### ASSIGNMENT:
Line by line, transcribe the records exactly.

### DATA EXTRACTS:

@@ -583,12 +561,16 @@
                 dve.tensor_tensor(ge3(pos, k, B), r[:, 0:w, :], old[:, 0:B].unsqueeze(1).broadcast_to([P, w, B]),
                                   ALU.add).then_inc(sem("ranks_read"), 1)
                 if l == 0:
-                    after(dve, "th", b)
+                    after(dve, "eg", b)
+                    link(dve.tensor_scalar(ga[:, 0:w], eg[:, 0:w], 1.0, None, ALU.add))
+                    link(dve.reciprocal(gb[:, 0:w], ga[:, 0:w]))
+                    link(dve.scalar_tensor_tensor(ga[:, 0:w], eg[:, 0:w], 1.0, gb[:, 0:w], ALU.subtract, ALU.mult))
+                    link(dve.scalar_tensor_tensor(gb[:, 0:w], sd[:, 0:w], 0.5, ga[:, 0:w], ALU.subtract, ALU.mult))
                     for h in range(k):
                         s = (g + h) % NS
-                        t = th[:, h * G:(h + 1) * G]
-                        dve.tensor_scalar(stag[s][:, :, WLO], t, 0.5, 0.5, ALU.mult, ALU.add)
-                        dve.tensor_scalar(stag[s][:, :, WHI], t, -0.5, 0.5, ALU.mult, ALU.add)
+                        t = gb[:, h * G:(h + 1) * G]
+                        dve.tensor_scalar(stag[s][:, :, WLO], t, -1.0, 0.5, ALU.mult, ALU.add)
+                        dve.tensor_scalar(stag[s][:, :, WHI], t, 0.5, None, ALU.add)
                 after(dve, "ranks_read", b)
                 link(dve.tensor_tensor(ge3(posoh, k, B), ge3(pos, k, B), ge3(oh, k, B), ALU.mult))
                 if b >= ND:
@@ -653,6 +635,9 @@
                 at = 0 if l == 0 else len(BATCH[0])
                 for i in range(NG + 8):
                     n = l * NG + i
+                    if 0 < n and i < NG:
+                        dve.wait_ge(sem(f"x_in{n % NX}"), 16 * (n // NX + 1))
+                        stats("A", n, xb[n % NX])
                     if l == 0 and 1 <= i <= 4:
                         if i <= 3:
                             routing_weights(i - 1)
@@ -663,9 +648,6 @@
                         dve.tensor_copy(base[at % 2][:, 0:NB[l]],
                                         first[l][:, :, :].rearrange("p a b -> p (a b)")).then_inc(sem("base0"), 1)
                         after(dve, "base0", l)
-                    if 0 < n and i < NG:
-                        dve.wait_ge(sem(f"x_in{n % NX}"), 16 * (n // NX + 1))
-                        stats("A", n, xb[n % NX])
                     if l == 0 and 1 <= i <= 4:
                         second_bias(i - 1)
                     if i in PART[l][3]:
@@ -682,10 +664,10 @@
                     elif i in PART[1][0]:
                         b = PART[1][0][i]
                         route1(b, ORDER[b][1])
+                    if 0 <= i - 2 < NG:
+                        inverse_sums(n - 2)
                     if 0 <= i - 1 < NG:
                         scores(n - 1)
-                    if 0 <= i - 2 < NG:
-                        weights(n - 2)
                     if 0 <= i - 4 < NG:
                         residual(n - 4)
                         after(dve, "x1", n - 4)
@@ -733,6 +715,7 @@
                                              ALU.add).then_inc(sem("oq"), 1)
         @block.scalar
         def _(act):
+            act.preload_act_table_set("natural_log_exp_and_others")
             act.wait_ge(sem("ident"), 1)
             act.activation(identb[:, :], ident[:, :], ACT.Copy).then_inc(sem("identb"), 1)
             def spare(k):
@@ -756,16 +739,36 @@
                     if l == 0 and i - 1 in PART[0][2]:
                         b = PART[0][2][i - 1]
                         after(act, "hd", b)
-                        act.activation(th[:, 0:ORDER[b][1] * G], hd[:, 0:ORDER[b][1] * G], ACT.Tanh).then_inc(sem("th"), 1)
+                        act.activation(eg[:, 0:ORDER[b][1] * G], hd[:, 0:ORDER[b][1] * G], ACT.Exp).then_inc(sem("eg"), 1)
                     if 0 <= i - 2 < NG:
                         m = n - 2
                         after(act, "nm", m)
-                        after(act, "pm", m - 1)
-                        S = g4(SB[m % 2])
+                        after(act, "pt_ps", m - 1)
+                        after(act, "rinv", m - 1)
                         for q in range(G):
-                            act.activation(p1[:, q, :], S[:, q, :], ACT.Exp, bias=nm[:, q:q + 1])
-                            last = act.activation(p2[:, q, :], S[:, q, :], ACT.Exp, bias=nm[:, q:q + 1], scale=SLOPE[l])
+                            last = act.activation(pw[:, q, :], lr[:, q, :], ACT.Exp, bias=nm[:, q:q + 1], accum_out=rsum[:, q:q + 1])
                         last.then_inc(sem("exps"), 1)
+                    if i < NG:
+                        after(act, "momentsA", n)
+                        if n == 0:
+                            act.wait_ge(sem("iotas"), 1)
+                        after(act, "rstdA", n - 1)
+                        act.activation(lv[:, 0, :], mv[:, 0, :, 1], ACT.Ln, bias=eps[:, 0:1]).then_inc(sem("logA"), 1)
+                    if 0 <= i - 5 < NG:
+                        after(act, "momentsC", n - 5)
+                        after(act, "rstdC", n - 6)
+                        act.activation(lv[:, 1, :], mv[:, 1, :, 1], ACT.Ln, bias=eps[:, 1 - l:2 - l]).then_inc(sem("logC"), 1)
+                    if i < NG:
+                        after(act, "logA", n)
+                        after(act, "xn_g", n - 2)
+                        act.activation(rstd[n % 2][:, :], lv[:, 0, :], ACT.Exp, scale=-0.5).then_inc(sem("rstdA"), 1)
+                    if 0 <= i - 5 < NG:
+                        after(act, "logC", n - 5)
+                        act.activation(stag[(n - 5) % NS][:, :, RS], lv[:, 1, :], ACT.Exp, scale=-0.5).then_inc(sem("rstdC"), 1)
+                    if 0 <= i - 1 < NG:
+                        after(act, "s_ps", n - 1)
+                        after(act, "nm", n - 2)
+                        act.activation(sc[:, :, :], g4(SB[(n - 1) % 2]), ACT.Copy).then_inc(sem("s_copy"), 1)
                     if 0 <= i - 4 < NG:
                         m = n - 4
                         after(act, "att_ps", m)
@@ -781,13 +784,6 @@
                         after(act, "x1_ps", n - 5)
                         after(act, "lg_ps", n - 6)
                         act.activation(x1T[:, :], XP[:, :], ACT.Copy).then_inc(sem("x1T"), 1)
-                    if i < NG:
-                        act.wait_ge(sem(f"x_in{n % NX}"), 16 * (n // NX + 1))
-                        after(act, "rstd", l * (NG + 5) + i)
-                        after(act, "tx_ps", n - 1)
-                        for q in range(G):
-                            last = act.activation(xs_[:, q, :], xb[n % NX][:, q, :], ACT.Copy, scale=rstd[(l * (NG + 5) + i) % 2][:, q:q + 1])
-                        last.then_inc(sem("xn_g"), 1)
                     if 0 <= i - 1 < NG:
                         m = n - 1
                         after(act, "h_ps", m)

### ANSWER BELOW:
@@ -583,12 +561,16 @@
                 dve.tensor_tensor(ge3(pos, k, B), r[:, 0:w, :], old[:, 0:B].unsqueeze(1).broadcast_to([P, w, B]),
                                   ALU.add).then_inc(sem("ranks_read"), 1)
                 if l == 0:
-                    after(dve, "th", b)
+                    after(dve, "eg", b)
+                    link(dve.tensor_scalar(ga[:, 0:w], eg[:, 0:w], 1.0, None, ALU.add))
+                    link(dve.reciprocal(gb[:, 0:w], ga[:, 0:w]))
+                    link(dve.scalar_tensor_tensor(ga[:, 0:w], eg[:, 0:w], 1.0, gb[:, 0:w], ALU.subtract, ALU.mult))
+                    link(dve.scalar_tensor_tensor(gb[:, 0:w], sd[:, 0:w], 0.5, ga[:, 0:w], ALU.subtract, ALU.mult))
                     for h in range(k):
                         s = (g + h) % NS
-                        t = th[:, h * G:(h + 1) * G]
-                        dve.tensor_scalar(stag[s][:, :, WLO], t, 0.5, 0.5, ALU.mult, ALU.add)
-                        dve.tensor_scalar(stag[s][:, :, WHI], t, -0.5, 0.5, ALU.mult, ALU.add)
+                        t = gb[:, h * G:(h + 1) * G]
+                        dve.tensor_scalar(stag[s][:, :, WLO], t, -1.0, 0.5, ALU.mult, ALU.add)
+                        dve.tensor_scalar(stag[s][:, :, WHI], t, 0.5, None, ALU.add)
                 after(dve, "ranks_read", b)
                 link(dve.tensor_tensor(ge3(posoh, k, B), ge3(pos, k, B), ge3(oh, k, B), ALU.mult))
                 if b >= ND:
@@ -653,6 +635,9 @@
                 at = 0 if l == 0 else len(BATCH[0])
                 for i in range(NG + 8):
                     n = l * NG + i
+                    if 0 < n and i < NG:
+                        dve.wait_ge(sem(f"x_in{n % NX}"), 16 * (n // NX + 1))
+                        stats("A", n, xb[n % NX])
                     if l == 0 and 1 <= i <= 4:
                         if i <= 3:
                             routing_weights(i - 1)
@@ -663,9 +648,6 @@
                         dve.tensor_copy(base[at % 2][:, 0:NB[l]],
                                         first[l][:, :, :].rearrange("p a b -> p (a b)")).then_inc(sem("base0"), 1)
                         after(dve, "base0", l)
-                    if 0 < n and i < NG:
-                        dve.wait_ge(sem(f"x_in{n % NX}"), 16 * (n // NX + 1))
-                        stats("A", n, xb[n % NX])
                     if l == 0 and 1 <= i <= 4:
                         second_bias(i - 1)
                     if i in PART[l][3]:
@@ -682,10 +664,10 @@
                     elif i in PART[1][0]:
                         b = PART[1][0][i]
                         route1(b, ORDER[b][1])
+                    if 0 <= i - 2 < NG:
+                        inverse_sums(n - 2)
                     if 0 <= i - 1 < NG:
                         scores(n - 1)
-                    if 0 <= i - 2 < NG:
-                        weights(n - 2)
                     if 0 <= i - 4 < NG:
                         residual(n - 4)
                         after(dve, "x1", n - 4)
@@ -733,6 +715,7 @@
                                              ALU.add).then_inc(sem("oq"), 1)
         @block.scalar
         def _(act):
+            act.preload_act_table_set("natural_log_exp_and_others")
             act.wait_ge(sem("ident"), 1)
             act.activation(identb[:, :], ident[:, :], ACT.Copy).then_inc(sem("identb"), 1)
             def spare(k):
@@ -756,16 +739,36 @@
                     if l == 0 and i - 1 in PART[0][2]:
                         b = PART[0][2][i - 1]
                         after(act, "hd", b)
-                        act.activation(th[:, 0:ORDER[b][1] * G], hd[:, 0:ORDER[b][1] * G], ACT.Tanh).then_inc(sem("th"), 1)
+                        act.activation(eg[:, 0:ORDER[b][1] * G], hd[:, 0:ORDER[b][1] * G], ACT.Exp).then_inc(sem("eg"), 1)
                     if 0 <= i - 2 < NG:
                         m = n - 2
                         after(act, "nm", m)
-                        after(act, "pm", m - 1)
-                        S = g4(SB[m % 2])
+                        after(act, "pt_ps", m - 1)
+                        after(act, "rinv", m - 1)
                         for q in range(G):
-                            act.activation(p1[:, q, :], S[:, q, :], ACT.Exp, bias=nm[:, q:q + 1])
-                            last = act.activation(p2[:, q, :], S[:, q, :], ACT.Exp, bias=nm[:, q:q + 1], scale=SLOPE[l])
+                            last = act.activation(pw[:, q, :], lr[:, q, :], ACT.Exp, bias=nm[:, q:q + 1], accum_out=rsum[:, q:q + 1])
                         last.then_inc(sem("exps"), 1)
+                    if i < NG:
+                        after(act, "momentsA", n)
+                        if n == 0:
+                            act.wait_ge(sem("iotas"), 1)
+                        after(act, "rstdA", n - 1)
+                        act.activation(lv[:, 0, :], mv[:, 0, :, 1], ACT.Ln, bias=eps[:, 0:1]).then_inc(sem("logA"), 1)
+                    if 0 <= i - 5 < NG:
+                        after(act, "momentsC", n - 5)
+                        after(act, "rstdC", n - 6)
+                        act.activation(lv[:, 1, :], mv[:, 1, :, 1], ACT.Ln, bias=eps[:, 1 - l:2 - l]).then_inc(sem("logC"), 1)
+                    if i < NG:
+                        after(act, "logA", n)
+                        after(act, "xn_g", n - 2)
+                        act.activation(rstd[n % 2][:, :], lv[:, 0, :], ACT.Exp, scale=-0.5).then_inc(sem("rstdA"), 1)
+                    if 0 <= i - 5 < NG:
+                        after(act, "logC", n - 5)
+                        act.activation(stag[(n - 5) % NS][:, :, RS], lv[:, 1, :], ACT.Exp, scale=-0.5).then_inc(sem("rstdC"), 1)
+                    if 0 <= i - 1 < NG:
+                        after(act, "s_ps", n - 1)
+                        after(act, "nm", n - 2)
+                        act.activation(sc[:, :, :], g4(SB[(n - 1) % 2]), ACT.Copy).then_inc(sem("s_copy"), 1)
                     if 0 <= i - 4 < NG:
                         m = n - 4
                         after(act, "att_ps", m)
@@ -781,13 +784,6 @@
                         after(act, "x1_ps", n - 5)
                         after(act, "lg_ps", n - 6)
                         act.activation(x1T[:, :], XP[:, :], ACT.Copy).then_inc(sem("x1T"), 1)
-                    if i < NG:
-                        act.wait_ge(sem(f"x_in{n % NX}"), 16 * (n // NX + 1))
-                        after(act, "rstd", l * (NG + 5) + i)
-                        after(act, "tx_ps", n - 1)
-                        for q in range(G):
-                            last = act.activation(xs_[:, q, :], xb[n % NX][:, q, :], ACT.Copy, scale=rstd[(l * (NG + 5) + i) % 2][:, q:q + 1])
-                        last.then_inc(sem("xn_g"), 1)
                     if 0 <= i - 1 < NG:
                         m = n - 1
                         after(act, "h_ps", m)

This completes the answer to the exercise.